Day to Day

Dyslexia Reportia

So I decided several years ago it was time to be assessed for dyslexia. There was just too many coincidences between how I operated and the experience shared by those who were reported to have the condition. I had entirely forgotten the whole experience until last week I stumbled upon my notes about the experience and the details as to why I originally wanted explore the possibility of having the condition.

My notes at the time:

  • A history of poor spelling, since Primary School through to Masters. Being at the very bottom of my class in Primary, I recall frequently getting 3 out of 20 on spelling tests.
  • Spelling is phonetic, relying on spell check for essays (sometimes changing words or restructuring whole sentences when no correct spelling could be found).
  • Reading is slower than that of peers, with seemingly less comprehension.
  • Reading on the computer is aided by tracing and highlighting lines with the mouse pointer.
  • Written sentences become string along with little use of full stops. In Honours I would frequently write 10 line paragraphs as a single comma broken sentence.
  • No joy or desire to read.
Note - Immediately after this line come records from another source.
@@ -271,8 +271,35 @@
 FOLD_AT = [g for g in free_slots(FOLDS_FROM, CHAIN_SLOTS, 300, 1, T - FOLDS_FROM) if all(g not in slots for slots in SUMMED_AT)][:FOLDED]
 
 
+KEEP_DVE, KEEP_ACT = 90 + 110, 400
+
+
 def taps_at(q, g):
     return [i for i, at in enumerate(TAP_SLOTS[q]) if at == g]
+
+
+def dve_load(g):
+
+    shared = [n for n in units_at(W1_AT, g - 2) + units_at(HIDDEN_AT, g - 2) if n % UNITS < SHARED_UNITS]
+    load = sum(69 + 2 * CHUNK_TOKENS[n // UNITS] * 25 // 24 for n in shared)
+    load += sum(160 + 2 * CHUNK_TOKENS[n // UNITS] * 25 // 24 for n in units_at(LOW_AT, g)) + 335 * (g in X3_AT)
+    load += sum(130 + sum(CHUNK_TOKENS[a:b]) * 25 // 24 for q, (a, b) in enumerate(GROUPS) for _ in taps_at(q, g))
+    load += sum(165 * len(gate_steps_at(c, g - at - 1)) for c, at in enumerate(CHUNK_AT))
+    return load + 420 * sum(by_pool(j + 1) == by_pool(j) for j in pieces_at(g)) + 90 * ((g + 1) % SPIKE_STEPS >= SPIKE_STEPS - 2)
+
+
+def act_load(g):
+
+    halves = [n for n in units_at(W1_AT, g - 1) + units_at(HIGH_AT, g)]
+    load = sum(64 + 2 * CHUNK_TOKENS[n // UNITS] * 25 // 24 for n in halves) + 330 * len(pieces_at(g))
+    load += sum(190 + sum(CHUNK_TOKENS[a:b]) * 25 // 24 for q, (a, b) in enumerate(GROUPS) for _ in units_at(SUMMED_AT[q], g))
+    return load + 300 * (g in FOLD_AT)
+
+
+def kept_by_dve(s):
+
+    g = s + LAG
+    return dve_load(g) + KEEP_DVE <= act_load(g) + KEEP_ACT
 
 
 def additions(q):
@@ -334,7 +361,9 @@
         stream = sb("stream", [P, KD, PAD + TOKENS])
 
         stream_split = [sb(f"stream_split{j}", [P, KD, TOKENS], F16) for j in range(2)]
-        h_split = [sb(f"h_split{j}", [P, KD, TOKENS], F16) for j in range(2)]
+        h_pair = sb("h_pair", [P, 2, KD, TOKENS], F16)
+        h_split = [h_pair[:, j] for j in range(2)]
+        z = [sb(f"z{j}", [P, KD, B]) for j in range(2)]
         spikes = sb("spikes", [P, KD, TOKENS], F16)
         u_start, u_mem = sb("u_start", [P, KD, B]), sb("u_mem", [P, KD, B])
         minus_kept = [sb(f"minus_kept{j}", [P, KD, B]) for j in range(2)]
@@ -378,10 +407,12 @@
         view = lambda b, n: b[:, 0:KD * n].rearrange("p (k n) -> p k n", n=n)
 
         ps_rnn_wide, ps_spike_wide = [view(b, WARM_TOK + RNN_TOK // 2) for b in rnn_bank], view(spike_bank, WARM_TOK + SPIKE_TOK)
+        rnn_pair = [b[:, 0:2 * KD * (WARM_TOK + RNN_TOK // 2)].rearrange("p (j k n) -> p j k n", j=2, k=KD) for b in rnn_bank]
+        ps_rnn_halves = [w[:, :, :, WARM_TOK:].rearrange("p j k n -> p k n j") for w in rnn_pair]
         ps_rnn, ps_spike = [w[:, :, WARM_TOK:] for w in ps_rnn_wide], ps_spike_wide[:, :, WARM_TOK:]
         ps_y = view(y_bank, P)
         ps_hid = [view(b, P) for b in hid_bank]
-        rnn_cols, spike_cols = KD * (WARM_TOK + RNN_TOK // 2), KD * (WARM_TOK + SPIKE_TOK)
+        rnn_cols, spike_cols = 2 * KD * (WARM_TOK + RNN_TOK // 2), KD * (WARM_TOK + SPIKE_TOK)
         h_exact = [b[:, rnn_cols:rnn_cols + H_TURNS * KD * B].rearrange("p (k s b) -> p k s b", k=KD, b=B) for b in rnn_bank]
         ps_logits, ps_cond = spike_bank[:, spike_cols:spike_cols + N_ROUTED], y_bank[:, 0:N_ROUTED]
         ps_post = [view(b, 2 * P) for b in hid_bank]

Reading is tiring.
  • Skipping to same line frequently.
  • Late speech development (age of 4).
  • Memory poor on unessential facts (order of the months of the year, places, names).
  • Placing letters in scrabble out of order.
  • Using math tricks to find multiplication conclusions instead of memory.
  • Two thirds of art school students in the uk are estimated to have dyslexia.
  • Excelling at spacial and mechanical reasoning

The clinic’s conclusions:
The results of the test concluded that I was in fact normal (state average) at reading and writing and my academic record (pretty much perfect top marks) was obvious proof that got by just fine. At spacial and mechanical reasoning I achieved a perfect score. It was suggested that I was simply being hard on myself, comparing my normal level traits with my vastly above average traits while also comparing myself to academics of a superior age, who are of course expected to be at a higher level. It was good that I was in a area of study which valued my strengths in spacial and mechanical reasoning and that perhaps I could make more friends my own age if I wanted to feel more confident.

My conclusions (then):
I remember it being suggested by a friend that my difficulties spawned from learning to read phonetically at a Primary School which was somewhat aligned with Steiner disciplines. “it’s outrageous how they have failed you, letting your spelling remain so poor” she once said. But after the testing the conclusions I came to was that I had brain of someone who, in many circumstances, would have very much been diagnosed with dyslexia. I discovered that the way in which my School taught English at the time is how it is now recommended that kids diagnosed with dyslexia are to be taught, then they get by just fine, just as I do. It wasn’t my downfall but my saving grace and the reason I passed the test with no obvious signs of dyslexia.


My conclusions (now):
*There was a whole bunch of misguided nonsense here from 2014 about alternative health, leaky guts, gluten and food intolerance. These ramblings were simply too embarrassing to leave and I have opted to delete them it in light of 2017’s ADHD & dysthymia diagnoses. Food did affect my mind and this played a large role in forming my perceptions at the time, but I now have a greater access to the understanding of certain complexities that simply could not have accounted for at the time. The tangent that follows made more sense before this flagrant censorship but now it can just be a fun game where you can try imagine how we all ended up here.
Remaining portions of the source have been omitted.